Note, however, that I am using the same basic technique as in the original C++ code. Lines 16-20 in the second listing scan through the merged sequence and pull out a subsequence of ‘length’ items. The subsequence is hashed, and the hash is used to index into an array of counts. It’s because Python provides slices and dictionaries (which hash the key) that the code is so compact and simple compared to the C++ for which Paulo had to write the hash, slice, and ‘dictionary’ code.
May 10th, 2008 at 4:41 pm
Mike: thanks a lot for the suggestions, I will include them in the next post. And thanks to Paddy too. I will try to change the comments and allow the inclusion of tags.
Titus: yes you are right and right. It’s very similar to the package you pointed out, but at the same time I am trying to be faithful to the motto of the site.

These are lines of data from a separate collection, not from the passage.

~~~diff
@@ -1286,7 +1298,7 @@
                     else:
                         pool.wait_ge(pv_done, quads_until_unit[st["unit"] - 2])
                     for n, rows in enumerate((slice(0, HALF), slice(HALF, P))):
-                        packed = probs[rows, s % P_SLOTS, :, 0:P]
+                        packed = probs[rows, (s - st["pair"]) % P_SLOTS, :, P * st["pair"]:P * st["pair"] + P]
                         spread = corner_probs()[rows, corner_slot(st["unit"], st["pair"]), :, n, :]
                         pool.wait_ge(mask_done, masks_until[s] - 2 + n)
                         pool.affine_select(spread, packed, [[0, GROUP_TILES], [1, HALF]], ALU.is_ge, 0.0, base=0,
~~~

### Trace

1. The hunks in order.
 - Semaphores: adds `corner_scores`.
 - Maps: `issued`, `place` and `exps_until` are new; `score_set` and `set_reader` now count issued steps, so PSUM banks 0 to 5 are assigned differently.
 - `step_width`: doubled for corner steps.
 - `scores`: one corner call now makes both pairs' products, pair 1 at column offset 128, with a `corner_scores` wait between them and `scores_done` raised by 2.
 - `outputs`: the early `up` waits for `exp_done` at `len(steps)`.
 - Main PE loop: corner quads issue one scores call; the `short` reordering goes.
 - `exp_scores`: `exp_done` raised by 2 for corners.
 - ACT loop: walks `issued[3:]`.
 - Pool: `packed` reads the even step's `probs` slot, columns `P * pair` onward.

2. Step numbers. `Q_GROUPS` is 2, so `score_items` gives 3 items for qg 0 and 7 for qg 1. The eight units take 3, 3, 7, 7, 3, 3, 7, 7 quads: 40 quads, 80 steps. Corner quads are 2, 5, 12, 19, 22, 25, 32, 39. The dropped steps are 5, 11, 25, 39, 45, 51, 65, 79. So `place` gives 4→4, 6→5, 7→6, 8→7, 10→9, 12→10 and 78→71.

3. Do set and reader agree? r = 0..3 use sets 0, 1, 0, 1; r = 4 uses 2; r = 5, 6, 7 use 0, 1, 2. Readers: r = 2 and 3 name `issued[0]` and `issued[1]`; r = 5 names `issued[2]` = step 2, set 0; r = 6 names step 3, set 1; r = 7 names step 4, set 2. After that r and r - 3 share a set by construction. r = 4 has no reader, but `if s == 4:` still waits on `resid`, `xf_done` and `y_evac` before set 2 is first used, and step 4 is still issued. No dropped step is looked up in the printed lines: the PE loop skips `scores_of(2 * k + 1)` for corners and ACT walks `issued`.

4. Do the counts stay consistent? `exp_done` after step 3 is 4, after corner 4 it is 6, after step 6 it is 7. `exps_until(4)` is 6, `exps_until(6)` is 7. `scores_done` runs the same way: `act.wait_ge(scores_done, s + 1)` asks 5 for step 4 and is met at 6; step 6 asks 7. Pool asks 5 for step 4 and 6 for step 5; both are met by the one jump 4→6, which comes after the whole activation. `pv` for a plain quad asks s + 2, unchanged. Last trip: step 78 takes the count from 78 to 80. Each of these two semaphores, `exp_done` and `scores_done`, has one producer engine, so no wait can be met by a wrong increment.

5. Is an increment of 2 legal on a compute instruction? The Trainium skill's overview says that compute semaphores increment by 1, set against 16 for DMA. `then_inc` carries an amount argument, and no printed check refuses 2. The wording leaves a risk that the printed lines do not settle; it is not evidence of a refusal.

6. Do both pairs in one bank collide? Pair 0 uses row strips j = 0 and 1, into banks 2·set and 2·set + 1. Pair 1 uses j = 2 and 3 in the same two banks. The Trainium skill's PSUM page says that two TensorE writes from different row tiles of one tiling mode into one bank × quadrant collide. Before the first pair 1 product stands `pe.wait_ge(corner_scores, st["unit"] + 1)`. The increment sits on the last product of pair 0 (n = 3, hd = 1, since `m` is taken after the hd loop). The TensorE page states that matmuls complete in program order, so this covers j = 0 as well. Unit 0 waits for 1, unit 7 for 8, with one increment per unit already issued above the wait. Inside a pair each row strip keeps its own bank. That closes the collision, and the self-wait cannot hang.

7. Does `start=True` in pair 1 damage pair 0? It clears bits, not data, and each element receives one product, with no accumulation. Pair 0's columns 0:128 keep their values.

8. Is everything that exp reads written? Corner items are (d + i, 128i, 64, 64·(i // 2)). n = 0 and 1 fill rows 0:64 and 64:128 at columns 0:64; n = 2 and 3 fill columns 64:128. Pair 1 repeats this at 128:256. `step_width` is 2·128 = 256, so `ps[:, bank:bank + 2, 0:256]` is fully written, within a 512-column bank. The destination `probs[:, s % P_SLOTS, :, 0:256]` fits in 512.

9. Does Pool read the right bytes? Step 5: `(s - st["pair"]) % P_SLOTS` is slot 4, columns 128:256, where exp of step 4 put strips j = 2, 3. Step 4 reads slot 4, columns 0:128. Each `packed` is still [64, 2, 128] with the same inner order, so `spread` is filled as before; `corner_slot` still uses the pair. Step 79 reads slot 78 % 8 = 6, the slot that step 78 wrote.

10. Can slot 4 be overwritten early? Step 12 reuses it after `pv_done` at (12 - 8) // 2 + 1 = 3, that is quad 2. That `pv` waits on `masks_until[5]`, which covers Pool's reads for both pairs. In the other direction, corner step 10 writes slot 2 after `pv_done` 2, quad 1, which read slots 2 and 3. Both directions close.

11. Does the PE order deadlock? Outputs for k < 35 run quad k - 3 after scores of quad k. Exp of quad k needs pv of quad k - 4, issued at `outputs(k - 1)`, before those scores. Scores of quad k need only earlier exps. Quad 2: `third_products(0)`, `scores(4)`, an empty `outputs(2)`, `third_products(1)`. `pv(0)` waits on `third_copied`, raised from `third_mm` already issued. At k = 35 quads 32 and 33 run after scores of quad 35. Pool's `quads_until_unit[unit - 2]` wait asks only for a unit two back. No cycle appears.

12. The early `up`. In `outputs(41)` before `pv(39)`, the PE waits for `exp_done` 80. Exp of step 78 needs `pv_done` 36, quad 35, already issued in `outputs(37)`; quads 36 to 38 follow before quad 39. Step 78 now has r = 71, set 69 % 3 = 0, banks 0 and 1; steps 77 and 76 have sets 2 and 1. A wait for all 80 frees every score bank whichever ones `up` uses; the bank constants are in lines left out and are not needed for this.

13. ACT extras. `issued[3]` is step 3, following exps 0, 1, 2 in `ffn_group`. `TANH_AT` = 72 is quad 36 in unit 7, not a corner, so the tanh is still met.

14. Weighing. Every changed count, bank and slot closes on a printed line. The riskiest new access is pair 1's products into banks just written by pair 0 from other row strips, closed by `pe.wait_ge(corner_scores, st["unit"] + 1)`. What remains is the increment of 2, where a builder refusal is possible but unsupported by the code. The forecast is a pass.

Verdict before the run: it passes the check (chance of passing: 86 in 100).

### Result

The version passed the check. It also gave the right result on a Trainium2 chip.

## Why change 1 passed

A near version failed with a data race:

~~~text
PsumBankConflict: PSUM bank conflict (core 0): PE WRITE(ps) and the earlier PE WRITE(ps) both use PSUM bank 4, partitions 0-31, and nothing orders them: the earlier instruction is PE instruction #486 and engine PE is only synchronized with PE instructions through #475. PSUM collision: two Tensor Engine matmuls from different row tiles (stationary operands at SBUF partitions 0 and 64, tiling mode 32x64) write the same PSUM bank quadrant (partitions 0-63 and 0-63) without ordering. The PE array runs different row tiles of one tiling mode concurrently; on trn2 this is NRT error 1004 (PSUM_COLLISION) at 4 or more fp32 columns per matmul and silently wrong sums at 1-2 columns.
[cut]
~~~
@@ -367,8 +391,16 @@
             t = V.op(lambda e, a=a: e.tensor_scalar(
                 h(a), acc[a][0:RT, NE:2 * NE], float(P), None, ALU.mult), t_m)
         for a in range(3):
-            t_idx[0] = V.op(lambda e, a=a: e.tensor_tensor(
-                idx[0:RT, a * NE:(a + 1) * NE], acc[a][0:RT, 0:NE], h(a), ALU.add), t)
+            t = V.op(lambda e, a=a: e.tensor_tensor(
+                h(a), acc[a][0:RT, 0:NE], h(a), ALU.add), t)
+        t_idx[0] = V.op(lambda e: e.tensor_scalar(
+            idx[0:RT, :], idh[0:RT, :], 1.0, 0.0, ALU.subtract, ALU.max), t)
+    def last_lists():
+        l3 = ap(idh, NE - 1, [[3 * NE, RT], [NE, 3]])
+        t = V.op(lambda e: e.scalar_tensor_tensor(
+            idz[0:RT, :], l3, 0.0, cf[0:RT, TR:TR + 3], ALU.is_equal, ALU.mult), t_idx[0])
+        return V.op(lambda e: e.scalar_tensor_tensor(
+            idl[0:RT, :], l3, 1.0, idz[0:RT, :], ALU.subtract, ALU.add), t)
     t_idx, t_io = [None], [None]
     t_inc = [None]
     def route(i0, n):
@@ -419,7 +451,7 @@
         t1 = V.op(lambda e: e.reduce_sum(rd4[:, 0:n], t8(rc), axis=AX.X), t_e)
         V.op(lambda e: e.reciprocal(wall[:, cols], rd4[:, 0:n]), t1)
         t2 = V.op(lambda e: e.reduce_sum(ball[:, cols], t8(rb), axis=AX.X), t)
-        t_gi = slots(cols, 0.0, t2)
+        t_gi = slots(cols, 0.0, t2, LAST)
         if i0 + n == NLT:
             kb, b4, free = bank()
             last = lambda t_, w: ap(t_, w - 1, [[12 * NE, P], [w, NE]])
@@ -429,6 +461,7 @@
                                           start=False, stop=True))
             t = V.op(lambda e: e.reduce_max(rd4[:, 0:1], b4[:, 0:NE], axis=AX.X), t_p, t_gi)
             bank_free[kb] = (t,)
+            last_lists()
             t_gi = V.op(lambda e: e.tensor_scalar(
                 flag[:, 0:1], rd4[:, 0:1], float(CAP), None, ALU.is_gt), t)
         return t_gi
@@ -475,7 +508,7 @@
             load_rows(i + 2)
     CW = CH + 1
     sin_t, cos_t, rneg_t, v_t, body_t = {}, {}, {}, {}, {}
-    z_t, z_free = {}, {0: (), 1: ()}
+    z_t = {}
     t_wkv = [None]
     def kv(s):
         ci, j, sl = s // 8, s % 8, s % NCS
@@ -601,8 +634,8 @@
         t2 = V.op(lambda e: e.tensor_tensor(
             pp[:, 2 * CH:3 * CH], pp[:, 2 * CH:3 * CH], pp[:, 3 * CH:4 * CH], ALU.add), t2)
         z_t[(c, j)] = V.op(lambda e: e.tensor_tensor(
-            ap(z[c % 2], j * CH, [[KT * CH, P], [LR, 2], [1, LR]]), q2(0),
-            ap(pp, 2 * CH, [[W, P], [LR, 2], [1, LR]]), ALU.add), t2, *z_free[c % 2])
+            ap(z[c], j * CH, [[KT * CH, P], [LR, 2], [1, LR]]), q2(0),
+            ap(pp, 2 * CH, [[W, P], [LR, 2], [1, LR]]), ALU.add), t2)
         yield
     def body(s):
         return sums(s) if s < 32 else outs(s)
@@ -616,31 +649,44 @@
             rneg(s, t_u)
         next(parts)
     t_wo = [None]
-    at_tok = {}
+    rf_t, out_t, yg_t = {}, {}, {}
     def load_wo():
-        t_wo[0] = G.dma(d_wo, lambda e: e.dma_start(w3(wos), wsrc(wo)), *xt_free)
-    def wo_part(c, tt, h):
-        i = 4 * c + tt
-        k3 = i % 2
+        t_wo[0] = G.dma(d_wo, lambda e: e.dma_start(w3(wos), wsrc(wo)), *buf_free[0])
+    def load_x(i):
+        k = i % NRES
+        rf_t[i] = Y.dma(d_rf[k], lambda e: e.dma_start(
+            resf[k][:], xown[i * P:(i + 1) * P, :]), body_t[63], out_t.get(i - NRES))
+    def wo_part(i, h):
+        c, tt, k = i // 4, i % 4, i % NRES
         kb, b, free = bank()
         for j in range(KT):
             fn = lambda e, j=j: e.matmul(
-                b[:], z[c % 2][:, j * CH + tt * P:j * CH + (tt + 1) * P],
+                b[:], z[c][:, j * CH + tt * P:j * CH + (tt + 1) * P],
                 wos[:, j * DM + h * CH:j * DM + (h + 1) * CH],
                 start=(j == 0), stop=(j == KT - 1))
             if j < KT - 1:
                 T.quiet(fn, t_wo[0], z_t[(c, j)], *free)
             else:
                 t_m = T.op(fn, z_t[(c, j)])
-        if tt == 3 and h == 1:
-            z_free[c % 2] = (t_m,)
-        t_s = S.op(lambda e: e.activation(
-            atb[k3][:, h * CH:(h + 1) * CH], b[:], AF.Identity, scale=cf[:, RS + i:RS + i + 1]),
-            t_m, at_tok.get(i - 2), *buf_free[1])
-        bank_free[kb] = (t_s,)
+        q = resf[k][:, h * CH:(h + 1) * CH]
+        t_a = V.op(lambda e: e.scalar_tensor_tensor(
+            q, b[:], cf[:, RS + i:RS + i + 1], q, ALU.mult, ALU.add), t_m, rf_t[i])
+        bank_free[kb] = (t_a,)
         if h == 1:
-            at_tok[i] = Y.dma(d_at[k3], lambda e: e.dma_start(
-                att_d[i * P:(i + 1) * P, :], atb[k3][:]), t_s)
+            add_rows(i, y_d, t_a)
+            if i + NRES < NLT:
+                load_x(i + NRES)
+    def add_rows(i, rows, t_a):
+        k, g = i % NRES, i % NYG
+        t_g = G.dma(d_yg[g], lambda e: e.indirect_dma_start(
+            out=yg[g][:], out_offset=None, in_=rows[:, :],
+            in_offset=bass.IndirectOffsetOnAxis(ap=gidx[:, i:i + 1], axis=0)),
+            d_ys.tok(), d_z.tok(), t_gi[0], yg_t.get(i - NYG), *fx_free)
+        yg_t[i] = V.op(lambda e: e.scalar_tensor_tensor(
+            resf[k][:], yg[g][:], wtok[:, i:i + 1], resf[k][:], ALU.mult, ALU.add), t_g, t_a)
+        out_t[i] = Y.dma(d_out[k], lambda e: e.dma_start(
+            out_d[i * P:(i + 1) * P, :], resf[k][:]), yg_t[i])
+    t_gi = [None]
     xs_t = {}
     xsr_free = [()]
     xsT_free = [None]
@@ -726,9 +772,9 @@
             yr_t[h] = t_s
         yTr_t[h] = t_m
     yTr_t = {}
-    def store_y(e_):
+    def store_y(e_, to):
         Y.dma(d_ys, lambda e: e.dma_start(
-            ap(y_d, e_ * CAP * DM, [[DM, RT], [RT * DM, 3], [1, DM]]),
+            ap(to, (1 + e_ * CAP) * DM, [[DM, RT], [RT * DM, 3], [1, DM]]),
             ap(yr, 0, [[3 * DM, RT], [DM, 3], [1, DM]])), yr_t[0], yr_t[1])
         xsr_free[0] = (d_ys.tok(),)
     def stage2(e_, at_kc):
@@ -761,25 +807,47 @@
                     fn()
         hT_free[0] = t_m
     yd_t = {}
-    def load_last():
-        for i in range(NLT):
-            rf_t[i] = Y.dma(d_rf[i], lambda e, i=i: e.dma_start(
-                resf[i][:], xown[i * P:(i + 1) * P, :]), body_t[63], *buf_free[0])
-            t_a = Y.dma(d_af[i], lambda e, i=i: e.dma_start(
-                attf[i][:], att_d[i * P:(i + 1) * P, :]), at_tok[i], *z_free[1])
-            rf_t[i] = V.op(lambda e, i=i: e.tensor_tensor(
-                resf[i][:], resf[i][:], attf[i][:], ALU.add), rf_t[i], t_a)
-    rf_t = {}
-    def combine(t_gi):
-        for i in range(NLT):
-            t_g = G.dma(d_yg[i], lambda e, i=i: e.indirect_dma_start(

Regarding the error you pointed out, I was going to explain it in the next post, which will also include a modification of the motif count. Instead of getting the number of times each motif appear overall, we would only count the motif quorum. I’m doing this trying to retrace the steps of the C++ software development which was closely related to the method we decided to use in the end.